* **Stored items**
▬▬▬
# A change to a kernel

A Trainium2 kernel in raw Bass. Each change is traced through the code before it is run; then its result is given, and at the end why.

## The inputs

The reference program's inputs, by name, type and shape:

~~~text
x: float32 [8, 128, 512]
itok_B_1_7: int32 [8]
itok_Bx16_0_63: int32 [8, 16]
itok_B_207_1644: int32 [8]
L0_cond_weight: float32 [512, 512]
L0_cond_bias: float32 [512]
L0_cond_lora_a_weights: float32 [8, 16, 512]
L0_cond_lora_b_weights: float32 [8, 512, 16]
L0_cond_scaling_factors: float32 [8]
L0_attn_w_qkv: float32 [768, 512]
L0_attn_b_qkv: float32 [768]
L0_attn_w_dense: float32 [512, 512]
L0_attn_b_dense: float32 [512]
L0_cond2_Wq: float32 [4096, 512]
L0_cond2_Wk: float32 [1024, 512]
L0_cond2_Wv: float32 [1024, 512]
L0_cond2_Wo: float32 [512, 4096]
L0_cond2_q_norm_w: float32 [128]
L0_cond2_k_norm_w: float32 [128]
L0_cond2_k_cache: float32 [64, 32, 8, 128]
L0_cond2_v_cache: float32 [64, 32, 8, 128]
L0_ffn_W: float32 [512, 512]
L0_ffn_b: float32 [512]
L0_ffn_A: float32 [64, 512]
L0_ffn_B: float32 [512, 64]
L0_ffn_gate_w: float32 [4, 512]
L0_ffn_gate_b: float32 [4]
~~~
▬▬▬
* **About this task**
From the line holding "itok_Bx16_0_63: int32 [8, 16]" to the line holding "L0_cond2_Wk: float32 [1024, 512]", inclusive, restate each line above exactly as written.

* **Result**
itok_Bx16_0_63: int32 [8, 16]
itok_B_207_1644: int32 [8]
L0_cond_weight: float32 [512, 512]
L0_cond_bias: float32 [512]
L0_cond_lora_a_weights: float32 [8, 16, 512]
L0_cond_lora_b_weights: float32 [8, 512, 16]
L0_cond_scaling_factors: float32 [8]
L0_attn_w_qkv: float32 [768, 512]
L0_attn_b_qkv: float32 [768]
L0_attn_w_dense: float32 [512, 512]
L0_attn_b_dense: float32 [512]
L0_cond2_Wq: float32 [4096, 512]
L0_cond2_Wk: float32 [1024, 512]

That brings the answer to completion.